§ AIM OF THE TASK: Pull each line containing "clock" out of the data and copy it.

§ MATERIAL FOR THIS EXERCISE:
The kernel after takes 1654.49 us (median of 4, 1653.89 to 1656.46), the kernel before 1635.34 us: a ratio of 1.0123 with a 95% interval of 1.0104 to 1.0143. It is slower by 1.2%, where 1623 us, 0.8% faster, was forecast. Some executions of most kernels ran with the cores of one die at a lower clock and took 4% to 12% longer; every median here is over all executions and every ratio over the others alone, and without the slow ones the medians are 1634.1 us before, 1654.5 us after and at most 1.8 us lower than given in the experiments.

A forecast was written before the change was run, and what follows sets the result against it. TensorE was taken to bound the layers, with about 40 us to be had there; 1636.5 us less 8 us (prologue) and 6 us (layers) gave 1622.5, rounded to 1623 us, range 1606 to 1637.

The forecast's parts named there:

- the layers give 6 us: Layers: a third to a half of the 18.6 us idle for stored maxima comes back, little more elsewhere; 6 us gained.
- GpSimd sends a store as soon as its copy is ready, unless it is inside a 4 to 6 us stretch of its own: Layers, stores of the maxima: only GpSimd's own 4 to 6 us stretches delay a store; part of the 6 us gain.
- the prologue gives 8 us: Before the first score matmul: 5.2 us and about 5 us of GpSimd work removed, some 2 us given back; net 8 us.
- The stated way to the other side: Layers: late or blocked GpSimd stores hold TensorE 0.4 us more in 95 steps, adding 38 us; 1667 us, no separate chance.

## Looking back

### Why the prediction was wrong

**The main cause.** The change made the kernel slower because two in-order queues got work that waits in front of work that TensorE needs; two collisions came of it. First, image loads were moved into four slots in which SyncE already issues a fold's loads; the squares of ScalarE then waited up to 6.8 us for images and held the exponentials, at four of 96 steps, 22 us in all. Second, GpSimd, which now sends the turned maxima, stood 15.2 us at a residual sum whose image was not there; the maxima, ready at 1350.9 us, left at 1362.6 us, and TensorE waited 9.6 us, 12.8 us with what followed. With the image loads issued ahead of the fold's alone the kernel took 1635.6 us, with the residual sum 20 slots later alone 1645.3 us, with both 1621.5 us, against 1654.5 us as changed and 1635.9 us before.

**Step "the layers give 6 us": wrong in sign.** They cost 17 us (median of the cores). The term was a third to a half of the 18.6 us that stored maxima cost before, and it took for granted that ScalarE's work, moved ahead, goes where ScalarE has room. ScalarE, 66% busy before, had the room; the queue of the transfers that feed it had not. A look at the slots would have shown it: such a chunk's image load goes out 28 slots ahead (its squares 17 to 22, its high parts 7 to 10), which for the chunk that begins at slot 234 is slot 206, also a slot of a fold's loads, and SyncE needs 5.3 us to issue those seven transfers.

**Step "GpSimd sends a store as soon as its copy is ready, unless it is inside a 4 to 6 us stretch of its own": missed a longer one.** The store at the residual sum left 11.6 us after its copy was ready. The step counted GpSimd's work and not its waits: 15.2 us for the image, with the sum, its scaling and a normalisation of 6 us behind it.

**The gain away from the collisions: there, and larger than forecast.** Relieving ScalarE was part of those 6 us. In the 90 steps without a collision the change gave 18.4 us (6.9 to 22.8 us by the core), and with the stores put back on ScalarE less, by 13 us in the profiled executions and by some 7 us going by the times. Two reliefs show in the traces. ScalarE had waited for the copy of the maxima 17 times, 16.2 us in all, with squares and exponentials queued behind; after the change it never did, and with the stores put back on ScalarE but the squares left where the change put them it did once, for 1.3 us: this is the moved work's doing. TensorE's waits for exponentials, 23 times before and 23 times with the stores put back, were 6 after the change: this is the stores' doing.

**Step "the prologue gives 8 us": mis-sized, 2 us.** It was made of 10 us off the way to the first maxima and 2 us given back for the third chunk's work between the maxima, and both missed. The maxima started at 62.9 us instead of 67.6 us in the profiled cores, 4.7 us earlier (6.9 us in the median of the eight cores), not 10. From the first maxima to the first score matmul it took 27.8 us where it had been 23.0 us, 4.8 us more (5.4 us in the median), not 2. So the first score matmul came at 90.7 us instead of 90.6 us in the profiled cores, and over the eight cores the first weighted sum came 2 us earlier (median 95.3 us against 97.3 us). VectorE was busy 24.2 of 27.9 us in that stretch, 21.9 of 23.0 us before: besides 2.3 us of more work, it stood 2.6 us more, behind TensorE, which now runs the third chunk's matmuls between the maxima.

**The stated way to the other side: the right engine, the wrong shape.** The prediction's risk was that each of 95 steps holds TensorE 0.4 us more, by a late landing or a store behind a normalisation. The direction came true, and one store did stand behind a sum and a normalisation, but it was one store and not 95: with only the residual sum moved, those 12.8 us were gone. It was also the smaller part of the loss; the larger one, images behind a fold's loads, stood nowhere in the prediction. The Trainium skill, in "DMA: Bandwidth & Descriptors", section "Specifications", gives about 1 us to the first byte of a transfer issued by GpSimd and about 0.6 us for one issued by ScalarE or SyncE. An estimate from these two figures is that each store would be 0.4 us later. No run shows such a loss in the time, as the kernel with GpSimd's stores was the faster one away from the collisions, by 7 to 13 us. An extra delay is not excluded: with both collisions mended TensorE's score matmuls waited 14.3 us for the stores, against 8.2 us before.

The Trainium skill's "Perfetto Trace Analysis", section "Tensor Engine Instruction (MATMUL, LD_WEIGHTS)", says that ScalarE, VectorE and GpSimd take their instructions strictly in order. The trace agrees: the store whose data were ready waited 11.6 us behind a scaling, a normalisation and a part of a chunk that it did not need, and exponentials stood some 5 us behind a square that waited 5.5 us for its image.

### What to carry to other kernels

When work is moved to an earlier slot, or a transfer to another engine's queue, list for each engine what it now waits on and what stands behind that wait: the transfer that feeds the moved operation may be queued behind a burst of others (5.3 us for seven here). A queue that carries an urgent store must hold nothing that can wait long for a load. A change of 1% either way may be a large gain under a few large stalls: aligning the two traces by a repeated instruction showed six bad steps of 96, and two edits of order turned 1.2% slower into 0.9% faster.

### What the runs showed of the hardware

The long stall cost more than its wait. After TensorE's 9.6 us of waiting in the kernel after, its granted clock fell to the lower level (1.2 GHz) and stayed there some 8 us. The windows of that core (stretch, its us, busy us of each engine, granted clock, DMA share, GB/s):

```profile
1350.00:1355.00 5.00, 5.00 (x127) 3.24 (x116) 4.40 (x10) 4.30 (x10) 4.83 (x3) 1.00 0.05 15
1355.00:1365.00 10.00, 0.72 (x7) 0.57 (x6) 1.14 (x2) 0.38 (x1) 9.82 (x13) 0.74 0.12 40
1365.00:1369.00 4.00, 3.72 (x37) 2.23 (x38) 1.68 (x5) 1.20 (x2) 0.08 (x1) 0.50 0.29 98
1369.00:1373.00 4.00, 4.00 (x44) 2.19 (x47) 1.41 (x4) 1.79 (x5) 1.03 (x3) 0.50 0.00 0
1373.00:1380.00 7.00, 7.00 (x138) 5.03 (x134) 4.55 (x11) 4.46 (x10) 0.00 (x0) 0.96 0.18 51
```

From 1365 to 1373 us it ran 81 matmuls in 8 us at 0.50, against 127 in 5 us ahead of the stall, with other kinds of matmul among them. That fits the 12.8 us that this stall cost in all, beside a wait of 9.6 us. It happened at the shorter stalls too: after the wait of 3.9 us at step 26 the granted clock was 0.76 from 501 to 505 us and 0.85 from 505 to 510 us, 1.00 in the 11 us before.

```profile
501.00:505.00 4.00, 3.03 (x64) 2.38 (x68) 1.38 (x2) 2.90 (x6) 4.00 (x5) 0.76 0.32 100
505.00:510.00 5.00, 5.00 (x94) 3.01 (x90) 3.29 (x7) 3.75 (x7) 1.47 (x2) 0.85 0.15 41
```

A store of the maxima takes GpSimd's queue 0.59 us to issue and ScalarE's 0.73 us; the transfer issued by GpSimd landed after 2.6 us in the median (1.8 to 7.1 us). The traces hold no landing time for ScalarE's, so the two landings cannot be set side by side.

§ WRITTEN RESPONSE:
The kernel after takes 1654.49 us (median of 4, 1653.89 to 1656.46), the kernel before 1635.34 us: a ratio of 1.0123 with a 95% interval of 1.0104 to 1.0143. It is slower by 1.2%, where 1623 us, 0.8% faster, was forecast. Some executions of most kernels ran with the cores of one die at a lower clock and took 4% to 12% longer; every median here is over all executions and every ratio over the others alone, and without the slow ones the medians are 1634.1 us before, 1654.5 us after and at most 1.8 us lower than given in the experiments.
The long stall cost more than its wait. After TensorE's 9.6 us of waiting in the kernel after, its granted clock fell to the lower level (1.2 GHz) and stayed there some 8 us. The windows of that core (stretch, its us, busy us of each engine, granted clock, DMA share, GB/s):
From 1365 to 1373 us it ran 81 matmuls in 8 us at 0.50, against 127 in 5 us ahead of the stall, with other kinds of matmul among them. That fits the 12.8 us that this stall cost in all, beside a wait of 9.6 us. It happened at the shorter stalls too: after the wait of 3.9 us at step 26 the granted clock was 0.76 from 501 to 505 us and 0.85 from 505 to 510 us, 1.00 in the 11 us before.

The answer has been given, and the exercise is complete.